On the other hand the implicit conversions between an interval type and another interval type including it are correct.
So only the implicit integer promotions
signed char => short => int => long => long long
are right in C/C++, all the other implicit integer conversions are wrong.
While uint32_t is not an uint64_t in the is-a sense, I don't see why any specific value of uint32_t can't be converted to an uint64_t. What kind of error would be prevented by disallowing this conversion?
For example, if you have an uint8_t with the value 200, that denotes either the number 200 or the number 456 or the number 712 and so on.
If you have an uint16_t with the value 200, that denotes either the number 200 or the number 65736 or the number 131272 and so on.
So it is obvious that the two "200" do not mean the same thing.
If you do a longer sequence of operations with uint8_t or uint16_t, inserting an implicit integer promotion in the middle of the chain of operations will change the end result, depending on the place where it is inserted. (E.g. 200*200 will be either 144 or 40000, depending on whether the promotion is done before or after the multiplication)
Of course most programmers do not actually use the "unsigned" numbers as modular numbers but as a surrogate for the lack of proper "unsigned" interval numbers and they attempt to avoid any operations which will cause modular reduction.

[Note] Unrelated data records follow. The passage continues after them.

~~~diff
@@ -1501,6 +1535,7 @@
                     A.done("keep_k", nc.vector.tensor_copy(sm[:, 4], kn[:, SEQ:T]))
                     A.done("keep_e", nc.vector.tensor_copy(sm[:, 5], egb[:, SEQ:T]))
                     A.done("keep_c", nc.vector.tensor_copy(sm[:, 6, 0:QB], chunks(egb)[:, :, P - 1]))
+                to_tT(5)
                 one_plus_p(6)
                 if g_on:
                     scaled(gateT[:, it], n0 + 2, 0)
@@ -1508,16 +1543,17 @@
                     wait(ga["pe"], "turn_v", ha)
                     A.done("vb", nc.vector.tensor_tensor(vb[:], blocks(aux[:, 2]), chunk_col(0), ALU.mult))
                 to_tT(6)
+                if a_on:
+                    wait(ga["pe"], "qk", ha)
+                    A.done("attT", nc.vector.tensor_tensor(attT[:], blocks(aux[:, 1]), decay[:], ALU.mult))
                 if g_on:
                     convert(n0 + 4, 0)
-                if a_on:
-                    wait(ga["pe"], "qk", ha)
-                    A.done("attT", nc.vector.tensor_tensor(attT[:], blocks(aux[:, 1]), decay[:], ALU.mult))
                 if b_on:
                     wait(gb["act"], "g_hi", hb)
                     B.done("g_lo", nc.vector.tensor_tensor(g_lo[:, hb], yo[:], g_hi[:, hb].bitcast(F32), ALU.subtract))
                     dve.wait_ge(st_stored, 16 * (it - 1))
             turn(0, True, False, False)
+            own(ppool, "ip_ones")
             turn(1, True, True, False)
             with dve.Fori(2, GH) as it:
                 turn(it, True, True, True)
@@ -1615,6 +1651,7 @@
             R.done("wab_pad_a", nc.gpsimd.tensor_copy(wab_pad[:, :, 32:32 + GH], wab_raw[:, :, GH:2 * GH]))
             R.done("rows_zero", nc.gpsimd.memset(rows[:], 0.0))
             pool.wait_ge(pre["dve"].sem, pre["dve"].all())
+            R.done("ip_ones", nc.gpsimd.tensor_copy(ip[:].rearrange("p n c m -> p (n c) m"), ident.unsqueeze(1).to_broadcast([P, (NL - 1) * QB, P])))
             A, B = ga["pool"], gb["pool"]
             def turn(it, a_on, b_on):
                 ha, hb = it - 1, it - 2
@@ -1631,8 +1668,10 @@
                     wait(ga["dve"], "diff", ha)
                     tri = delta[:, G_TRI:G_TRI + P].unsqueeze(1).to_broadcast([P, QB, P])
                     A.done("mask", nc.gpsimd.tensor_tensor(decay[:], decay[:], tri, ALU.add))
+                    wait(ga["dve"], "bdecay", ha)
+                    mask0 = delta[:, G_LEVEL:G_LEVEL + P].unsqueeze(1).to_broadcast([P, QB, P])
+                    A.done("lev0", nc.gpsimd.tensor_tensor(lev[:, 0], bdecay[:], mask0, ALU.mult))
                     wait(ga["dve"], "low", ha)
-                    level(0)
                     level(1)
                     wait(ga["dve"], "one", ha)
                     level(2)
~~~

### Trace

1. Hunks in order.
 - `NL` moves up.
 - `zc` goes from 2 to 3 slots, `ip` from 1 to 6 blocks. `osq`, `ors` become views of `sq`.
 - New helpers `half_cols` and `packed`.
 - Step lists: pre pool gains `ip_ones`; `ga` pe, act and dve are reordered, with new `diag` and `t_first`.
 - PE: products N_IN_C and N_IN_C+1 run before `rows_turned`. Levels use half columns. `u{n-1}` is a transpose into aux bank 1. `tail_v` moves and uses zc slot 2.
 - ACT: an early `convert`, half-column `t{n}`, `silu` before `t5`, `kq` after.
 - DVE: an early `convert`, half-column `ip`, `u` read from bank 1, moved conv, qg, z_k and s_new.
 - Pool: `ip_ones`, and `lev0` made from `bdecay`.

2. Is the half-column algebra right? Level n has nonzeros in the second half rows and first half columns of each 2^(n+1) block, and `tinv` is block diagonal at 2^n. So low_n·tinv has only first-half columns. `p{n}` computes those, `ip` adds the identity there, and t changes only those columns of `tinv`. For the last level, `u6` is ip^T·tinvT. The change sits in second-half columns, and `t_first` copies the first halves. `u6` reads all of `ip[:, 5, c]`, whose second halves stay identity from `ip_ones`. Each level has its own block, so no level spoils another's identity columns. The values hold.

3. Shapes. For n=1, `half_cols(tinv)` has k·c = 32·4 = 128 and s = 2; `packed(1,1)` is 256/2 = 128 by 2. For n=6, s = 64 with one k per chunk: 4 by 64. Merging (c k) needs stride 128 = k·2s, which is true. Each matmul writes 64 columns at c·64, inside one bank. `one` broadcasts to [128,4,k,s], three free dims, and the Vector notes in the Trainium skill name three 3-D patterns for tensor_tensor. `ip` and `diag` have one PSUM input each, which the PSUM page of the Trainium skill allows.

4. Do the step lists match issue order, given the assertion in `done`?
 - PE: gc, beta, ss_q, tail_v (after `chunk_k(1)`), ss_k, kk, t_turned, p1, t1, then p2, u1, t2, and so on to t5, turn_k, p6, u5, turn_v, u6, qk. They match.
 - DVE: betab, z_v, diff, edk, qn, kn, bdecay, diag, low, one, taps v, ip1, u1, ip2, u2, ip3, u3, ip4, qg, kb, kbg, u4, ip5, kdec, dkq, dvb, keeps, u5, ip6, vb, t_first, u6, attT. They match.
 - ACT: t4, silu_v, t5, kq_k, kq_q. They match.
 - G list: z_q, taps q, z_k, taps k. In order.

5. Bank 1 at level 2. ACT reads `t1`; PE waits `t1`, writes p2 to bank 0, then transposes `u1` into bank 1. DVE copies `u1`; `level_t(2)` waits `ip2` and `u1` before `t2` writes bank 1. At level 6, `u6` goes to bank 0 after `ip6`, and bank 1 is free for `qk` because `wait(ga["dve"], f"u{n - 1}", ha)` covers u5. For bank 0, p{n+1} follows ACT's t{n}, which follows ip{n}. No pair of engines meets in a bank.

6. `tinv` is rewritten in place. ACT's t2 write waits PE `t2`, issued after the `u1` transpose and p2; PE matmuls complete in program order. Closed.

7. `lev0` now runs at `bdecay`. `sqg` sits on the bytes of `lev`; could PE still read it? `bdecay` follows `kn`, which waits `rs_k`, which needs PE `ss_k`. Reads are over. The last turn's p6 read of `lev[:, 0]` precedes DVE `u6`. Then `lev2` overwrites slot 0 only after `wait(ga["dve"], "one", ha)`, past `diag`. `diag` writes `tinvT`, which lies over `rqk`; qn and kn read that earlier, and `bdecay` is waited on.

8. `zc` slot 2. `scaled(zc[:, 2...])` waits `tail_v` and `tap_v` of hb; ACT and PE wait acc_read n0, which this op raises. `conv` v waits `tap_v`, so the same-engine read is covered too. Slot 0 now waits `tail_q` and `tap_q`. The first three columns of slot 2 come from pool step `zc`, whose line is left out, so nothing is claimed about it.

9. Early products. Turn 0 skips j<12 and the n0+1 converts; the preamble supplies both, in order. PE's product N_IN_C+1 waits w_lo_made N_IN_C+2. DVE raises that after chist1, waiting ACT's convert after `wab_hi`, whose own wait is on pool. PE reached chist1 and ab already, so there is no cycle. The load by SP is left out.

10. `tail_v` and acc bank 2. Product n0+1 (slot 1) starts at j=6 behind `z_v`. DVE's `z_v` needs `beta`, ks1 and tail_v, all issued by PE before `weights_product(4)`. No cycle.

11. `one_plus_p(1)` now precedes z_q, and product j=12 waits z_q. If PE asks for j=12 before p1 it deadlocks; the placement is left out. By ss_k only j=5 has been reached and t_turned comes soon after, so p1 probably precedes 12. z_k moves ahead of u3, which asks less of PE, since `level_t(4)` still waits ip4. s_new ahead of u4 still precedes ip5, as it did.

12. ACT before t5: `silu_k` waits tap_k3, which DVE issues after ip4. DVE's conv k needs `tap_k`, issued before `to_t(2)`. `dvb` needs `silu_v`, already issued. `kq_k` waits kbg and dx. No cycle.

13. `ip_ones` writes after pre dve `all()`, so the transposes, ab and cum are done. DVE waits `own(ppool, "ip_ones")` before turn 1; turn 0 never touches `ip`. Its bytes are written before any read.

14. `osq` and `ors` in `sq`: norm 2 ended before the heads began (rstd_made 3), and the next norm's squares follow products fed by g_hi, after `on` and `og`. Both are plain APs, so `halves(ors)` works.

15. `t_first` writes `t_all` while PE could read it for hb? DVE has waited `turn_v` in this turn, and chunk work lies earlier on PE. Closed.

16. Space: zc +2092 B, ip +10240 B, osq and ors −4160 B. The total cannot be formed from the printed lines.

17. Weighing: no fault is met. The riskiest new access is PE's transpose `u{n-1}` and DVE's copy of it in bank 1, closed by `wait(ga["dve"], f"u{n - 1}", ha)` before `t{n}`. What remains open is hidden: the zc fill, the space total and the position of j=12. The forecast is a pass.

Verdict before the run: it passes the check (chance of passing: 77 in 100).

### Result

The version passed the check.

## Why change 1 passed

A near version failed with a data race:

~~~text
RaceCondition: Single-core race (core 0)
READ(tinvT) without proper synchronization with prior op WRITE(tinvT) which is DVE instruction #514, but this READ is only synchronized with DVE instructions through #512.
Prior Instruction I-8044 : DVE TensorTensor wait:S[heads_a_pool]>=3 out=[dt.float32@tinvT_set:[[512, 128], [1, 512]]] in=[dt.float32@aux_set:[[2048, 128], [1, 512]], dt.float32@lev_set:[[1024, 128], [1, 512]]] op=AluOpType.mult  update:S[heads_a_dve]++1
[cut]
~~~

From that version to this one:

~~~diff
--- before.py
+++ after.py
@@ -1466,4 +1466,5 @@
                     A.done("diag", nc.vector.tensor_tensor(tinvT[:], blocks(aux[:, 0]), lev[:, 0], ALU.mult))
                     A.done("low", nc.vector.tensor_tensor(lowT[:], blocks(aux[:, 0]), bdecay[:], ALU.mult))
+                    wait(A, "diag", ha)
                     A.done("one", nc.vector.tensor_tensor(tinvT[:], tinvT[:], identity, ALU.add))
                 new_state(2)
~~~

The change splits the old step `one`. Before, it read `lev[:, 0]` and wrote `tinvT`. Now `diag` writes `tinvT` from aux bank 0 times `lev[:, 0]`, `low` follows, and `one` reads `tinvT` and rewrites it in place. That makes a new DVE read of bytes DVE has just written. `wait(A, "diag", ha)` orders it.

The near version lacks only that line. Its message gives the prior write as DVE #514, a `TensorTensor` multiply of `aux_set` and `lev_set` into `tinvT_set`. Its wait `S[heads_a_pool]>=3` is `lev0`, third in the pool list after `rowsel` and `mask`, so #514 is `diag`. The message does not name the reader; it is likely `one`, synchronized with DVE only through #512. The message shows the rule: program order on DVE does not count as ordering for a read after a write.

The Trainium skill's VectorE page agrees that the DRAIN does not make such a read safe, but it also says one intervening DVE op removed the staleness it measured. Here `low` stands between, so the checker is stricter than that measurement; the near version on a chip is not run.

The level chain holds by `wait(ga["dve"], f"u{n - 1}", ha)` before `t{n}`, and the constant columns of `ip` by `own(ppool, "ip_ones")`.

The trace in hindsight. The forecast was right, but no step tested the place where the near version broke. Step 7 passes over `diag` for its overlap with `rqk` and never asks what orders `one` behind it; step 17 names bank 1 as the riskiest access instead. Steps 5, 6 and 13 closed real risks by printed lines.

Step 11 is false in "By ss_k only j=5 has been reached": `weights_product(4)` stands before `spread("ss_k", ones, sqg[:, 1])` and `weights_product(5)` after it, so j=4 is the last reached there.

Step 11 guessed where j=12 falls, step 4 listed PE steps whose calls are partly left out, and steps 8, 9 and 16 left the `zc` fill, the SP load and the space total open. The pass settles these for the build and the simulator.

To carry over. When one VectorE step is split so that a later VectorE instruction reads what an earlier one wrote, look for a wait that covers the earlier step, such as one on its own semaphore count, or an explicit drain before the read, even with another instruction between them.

If the programmer knows that no modular reduction has occurred, he/she can write an explicit type conversion from a smaller "unsigned" type to a larger type.
The compiler cannot know which was the intention of the programmer. Because the "unsigned" numbers are defined as modular numbers, not as interval numbers, any implicit conversion can be erroneous. If the conversions are actually correct, the programmer should write them explicitly.
> Unfortunately I am not aware of any programming language that either allows the use of all 3 kinds of types or at least uses appropriate names for the available types.
Rust.
u64 - Unsigned ints
i64 - Signed ints
Wrapping<u64> - Ints mod 2^64
There's also Wrapping<i64>, i64 with twos complement arithmetic
I've wondered too if it's possible to have more information about the possible values of a type. Imagine you declare an Int<1, 10>. You can only initialize it with 1-10 inclusive or face a compiler error. What happens if you then double it? Well the range must change to <2, 20> but you can also prove that the value will be even. If you increment it, could it become an Int<3, 21, Odd, ...> ?
My guess is there are an infinite number of similar traits an integer can have so, for this to be possible, the compiler would have to be able to evaluate only what traits are used by the code.
Does anything like this already exist?